Something here troubled Duncan. If these men knew Swindin so well, knew this Preacher Parton, too, then how was it that they mistook him for the third member of that outlaw crew? He asked Sheriff Berryhill about this and his answer was curt.
“Cut it out, Parton. You’re stalling an
d you’re wasting time. Sure we knew Swindin. He came to town with the preacher and we saw him around the saloons. We also saw you ... some of us anyway ... but never up close ... never in town, but always out at the preacher’s camp at the riverbank.” Sheriff Berryhill looked up, his gaze hard. “If you think that’s going to save you, you’re dead wrong. Circumstantial evidence says you were in on it with Swindin and the preacher, and in this country, Parton, circumstantial evidence has hung its share of men where murder’s been done.”
Duncan stepped around to the fire. He squatted there and reached for the coffee pot. He had a sick feeling in his guts, and yet, for some reason, he couldn’t altogether absorb what was happening to him. It was too unreal, too smoothly condemning. Sure, he’d laid out two cups and two tin plates when he’d started his cooking fire, but, hell, range etiquette said you always offered folks a meal at mealtime.

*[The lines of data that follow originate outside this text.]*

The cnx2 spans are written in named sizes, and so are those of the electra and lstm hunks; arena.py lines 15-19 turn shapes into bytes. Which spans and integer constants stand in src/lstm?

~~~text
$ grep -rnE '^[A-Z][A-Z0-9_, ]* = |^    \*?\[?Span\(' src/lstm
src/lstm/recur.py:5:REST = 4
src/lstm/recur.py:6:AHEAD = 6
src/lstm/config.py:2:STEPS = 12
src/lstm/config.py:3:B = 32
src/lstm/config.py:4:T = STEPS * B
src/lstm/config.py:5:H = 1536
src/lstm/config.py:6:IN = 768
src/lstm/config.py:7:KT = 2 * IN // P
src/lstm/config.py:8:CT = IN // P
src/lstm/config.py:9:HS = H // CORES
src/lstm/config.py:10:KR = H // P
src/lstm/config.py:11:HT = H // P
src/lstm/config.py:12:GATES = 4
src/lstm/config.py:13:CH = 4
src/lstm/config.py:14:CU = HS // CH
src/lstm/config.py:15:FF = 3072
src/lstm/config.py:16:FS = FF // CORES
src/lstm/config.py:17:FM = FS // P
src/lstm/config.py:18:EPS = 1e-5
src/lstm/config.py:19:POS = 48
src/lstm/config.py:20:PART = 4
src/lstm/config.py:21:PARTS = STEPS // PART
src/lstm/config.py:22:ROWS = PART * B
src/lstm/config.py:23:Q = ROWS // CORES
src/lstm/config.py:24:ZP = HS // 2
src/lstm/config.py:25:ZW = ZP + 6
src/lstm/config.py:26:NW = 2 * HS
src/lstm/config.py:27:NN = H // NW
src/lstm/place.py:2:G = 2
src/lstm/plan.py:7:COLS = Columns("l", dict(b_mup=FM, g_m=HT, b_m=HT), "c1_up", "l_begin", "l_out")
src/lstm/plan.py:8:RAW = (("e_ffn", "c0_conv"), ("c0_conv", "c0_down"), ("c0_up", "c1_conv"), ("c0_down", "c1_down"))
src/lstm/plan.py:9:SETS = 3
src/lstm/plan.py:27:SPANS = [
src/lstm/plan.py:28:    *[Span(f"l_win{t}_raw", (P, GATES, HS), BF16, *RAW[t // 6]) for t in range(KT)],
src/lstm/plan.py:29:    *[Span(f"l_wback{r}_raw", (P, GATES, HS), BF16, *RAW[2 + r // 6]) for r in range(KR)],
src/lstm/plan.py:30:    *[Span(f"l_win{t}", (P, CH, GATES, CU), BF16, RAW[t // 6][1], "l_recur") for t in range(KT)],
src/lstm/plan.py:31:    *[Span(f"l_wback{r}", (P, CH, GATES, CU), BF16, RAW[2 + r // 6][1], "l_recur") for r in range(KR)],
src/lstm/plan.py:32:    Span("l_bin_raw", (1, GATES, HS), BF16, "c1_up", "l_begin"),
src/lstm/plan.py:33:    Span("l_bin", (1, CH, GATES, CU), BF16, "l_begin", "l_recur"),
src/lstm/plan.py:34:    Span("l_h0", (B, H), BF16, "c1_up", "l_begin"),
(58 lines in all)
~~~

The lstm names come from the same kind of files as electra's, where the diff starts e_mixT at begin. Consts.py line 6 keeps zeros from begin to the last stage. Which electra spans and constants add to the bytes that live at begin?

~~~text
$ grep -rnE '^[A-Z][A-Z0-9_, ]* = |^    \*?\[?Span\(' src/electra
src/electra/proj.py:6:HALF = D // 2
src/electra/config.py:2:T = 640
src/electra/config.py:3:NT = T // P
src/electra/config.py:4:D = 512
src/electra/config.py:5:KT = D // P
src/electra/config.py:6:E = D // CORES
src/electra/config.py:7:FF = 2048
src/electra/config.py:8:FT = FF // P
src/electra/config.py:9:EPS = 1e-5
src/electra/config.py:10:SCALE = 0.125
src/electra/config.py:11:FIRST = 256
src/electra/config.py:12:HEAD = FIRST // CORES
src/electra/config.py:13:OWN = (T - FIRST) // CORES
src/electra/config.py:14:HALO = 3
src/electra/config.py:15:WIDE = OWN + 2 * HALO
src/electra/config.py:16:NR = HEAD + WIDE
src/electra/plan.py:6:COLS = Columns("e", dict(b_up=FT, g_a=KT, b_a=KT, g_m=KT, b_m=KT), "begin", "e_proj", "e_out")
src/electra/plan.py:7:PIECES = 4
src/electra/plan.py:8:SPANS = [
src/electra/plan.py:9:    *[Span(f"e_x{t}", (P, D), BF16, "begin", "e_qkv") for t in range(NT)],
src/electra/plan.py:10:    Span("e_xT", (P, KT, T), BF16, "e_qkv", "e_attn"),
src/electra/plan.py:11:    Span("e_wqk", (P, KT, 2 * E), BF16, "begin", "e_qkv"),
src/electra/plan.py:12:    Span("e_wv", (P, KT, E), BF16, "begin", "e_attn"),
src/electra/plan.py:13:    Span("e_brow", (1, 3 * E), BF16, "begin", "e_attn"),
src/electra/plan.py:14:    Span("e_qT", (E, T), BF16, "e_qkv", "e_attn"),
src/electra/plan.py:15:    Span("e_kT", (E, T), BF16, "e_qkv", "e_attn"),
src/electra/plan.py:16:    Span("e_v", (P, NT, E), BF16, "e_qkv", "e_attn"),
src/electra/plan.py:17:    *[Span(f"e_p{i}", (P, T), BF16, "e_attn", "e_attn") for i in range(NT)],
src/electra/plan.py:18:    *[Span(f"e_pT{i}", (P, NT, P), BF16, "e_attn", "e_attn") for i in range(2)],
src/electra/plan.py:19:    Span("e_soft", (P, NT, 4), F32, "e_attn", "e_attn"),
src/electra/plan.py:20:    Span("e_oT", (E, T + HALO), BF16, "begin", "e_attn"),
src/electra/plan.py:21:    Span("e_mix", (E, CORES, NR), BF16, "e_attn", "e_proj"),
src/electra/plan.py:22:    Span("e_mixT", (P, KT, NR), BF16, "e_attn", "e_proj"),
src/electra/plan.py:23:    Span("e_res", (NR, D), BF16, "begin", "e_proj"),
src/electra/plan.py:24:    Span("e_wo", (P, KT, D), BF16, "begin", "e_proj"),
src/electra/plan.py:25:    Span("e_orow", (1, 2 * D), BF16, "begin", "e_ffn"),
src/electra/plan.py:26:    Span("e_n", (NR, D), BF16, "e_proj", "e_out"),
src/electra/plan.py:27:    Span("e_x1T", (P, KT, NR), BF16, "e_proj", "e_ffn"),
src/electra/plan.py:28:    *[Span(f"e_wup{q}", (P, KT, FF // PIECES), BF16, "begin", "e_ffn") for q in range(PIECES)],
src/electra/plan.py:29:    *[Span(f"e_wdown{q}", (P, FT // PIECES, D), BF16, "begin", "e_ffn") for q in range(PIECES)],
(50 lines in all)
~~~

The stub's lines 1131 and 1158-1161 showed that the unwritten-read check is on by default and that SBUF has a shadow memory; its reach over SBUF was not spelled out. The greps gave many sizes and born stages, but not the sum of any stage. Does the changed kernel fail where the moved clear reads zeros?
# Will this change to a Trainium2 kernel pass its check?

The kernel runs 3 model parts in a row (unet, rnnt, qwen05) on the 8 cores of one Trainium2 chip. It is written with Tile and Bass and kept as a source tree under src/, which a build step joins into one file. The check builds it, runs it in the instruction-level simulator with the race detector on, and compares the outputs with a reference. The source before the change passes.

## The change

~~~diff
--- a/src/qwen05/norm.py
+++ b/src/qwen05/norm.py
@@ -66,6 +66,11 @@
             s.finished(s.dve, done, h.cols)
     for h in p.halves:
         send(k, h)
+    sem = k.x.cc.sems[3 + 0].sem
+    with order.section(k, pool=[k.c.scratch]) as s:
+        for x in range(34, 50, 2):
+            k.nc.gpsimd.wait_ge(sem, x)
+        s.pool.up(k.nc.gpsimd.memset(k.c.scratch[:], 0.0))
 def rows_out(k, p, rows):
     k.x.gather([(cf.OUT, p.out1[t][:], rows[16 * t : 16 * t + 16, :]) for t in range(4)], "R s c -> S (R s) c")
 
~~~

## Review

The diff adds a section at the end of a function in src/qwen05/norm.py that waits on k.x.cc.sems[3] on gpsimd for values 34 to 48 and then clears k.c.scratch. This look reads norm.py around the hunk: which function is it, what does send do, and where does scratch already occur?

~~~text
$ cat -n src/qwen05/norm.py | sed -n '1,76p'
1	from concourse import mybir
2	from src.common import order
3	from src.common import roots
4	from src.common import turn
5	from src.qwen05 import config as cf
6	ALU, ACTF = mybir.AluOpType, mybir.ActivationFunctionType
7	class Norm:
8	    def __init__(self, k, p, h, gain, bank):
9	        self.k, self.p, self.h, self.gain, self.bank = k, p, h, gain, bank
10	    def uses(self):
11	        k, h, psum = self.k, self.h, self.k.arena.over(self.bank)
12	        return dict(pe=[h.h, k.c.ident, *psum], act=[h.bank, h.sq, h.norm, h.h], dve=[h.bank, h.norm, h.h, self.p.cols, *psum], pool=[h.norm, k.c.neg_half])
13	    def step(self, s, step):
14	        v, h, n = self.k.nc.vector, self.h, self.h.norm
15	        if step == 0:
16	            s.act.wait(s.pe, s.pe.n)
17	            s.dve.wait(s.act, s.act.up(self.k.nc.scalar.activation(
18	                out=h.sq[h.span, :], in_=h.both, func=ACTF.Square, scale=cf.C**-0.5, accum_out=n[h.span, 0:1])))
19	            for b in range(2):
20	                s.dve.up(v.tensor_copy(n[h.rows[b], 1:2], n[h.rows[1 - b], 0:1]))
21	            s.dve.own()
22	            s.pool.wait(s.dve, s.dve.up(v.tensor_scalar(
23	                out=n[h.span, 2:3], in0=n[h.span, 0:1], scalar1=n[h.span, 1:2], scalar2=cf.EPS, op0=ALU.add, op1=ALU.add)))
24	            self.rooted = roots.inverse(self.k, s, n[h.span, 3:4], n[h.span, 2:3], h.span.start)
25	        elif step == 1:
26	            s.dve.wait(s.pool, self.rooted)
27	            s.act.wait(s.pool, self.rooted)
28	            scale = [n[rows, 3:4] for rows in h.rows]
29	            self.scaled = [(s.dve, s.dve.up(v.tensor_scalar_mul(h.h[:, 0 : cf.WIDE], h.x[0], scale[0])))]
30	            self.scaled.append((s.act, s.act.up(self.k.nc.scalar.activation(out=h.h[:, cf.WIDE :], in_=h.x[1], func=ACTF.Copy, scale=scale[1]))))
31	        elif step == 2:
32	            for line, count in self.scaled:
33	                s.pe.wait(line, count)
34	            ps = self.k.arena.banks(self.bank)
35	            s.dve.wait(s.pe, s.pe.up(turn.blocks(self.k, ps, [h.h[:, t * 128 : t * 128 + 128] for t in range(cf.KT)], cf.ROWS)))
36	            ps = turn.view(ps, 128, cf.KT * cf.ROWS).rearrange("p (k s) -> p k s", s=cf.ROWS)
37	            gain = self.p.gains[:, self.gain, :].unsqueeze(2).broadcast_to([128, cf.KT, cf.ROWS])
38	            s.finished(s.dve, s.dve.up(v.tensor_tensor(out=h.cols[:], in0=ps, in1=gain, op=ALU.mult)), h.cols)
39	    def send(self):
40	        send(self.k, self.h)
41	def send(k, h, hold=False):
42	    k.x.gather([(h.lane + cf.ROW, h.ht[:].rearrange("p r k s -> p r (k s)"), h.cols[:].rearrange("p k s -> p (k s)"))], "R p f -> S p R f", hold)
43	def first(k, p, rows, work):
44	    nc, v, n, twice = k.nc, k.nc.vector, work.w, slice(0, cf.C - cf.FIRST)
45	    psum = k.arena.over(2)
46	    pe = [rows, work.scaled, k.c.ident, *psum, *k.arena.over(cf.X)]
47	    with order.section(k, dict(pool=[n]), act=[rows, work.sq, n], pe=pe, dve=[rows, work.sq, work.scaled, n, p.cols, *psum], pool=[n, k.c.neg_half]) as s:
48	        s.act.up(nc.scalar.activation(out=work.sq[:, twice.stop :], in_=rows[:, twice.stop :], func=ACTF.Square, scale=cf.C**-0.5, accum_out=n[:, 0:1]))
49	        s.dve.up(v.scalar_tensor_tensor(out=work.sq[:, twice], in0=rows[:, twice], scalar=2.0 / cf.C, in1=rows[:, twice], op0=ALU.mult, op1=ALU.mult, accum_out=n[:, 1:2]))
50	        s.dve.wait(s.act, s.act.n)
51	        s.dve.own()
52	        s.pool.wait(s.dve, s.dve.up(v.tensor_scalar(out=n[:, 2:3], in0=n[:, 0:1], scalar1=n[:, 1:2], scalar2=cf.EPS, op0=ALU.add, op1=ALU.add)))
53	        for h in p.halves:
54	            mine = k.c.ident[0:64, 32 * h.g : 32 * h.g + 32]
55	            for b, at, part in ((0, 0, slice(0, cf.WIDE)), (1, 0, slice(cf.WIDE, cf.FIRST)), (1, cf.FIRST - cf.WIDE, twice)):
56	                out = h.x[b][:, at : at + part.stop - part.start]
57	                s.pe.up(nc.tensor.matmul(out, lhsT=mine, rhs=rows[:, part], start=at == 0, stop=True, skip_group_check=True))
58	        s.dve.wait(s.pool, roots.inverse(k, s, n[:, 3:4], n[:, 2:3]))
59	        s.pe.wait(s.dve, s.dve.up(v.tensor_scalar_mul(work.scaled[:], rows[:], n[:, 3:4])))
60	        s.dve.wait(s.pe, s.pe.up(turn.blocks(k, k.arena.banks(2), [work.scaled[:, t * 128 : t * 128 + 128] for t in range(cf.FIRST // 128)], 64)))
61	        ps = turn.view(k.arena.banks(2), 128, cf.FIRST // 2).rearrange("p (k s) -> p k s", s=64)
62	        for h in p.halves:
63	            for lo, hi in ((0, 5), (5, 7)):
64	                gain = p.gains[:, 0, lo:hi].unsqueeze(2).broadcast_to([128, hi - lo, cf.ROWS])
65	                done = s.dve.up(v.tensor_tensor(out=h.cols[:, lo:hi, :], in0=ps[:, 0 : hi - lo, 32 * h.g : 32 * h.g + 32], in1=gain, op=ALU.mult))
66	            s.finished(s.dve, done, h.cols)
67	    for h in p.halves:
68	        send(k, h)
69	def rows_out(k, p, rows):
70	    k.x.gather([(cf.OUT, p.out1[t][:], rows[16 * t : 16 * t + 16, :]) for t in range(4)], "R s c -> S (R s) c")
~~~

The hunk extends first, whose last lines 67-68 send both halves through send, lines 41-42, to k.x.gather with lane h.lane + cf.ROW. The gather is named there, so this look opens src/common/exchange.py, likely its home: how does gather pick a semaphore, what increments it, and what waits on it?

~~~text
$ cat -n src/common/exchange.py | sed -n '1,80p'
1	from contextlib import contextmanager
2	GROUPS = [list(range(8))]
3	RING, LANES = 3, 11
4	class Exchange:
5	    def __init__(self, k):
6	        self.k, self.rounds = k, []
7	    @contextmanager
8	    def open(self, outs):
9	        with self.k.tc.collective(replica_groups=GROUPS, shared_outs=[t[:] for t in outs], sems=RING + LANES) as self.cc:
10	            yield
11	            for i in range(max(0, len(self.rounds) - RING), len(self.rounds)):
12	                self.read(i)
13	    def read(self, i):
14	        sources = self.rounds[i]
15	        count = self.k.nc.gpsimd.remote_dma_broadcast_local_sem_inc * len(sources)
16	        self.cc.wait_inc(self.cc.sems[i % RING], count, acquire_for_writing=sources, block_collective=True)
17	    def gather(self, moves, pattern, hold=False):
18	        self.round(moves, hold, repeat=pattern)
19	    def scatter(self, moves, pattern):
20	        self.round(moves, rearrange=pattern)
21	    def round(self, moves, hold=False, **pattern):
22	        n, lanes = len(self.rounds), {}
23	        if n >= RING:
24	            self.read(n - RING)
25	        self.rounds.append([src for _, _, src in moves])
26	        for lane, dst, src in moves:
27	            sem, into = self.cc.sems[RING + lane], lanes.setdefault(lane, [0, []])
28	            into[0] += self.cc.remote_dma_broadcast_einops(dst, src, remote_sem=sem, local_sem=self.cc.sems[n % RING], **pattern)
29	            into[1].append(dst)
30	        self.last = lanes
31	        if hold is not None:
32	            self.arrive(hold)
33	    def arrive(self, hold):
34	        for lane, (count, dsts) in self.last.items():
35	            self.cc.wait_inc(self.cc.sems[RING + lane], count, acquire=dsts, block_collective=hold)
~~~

Maybe it did look like he’d purposefully rendezvoused here with Swindin, but he hadn’t at all. That was purest coincidence. The trouble with his reasoning, he knew, was that only he was influenced by it. All he had to do was cast one look around him at those four bitter faces, and he knew just how futile anything he might say would be.
He finished his coffee, put the cup aside, and went to work fashioning a smoke. As he lit up, blew outward, he considered that lawman sitting over there. Duncan was lucky. If this sheriff hadn’t been with these men—if that youngest rider had been the influencing factor here—a cowboy named Todd Duncan would right this minute be kicking out his last moments at the end of someone’s hard-twist lariat, suspended from a cottonwood limb.
This kind of thinking made Duncan’s cigarette taste acid. He killed it and looked up to find Berryhill’s level gray gaze upon him.
“Doesn’t taste so good, does it?” said the lawman. He looked away. “Tom, you and Jack saddle Swindin’s horse and tie him across it. The rest of you bring in our horses from out where we left ’em, and let’s be heading back.”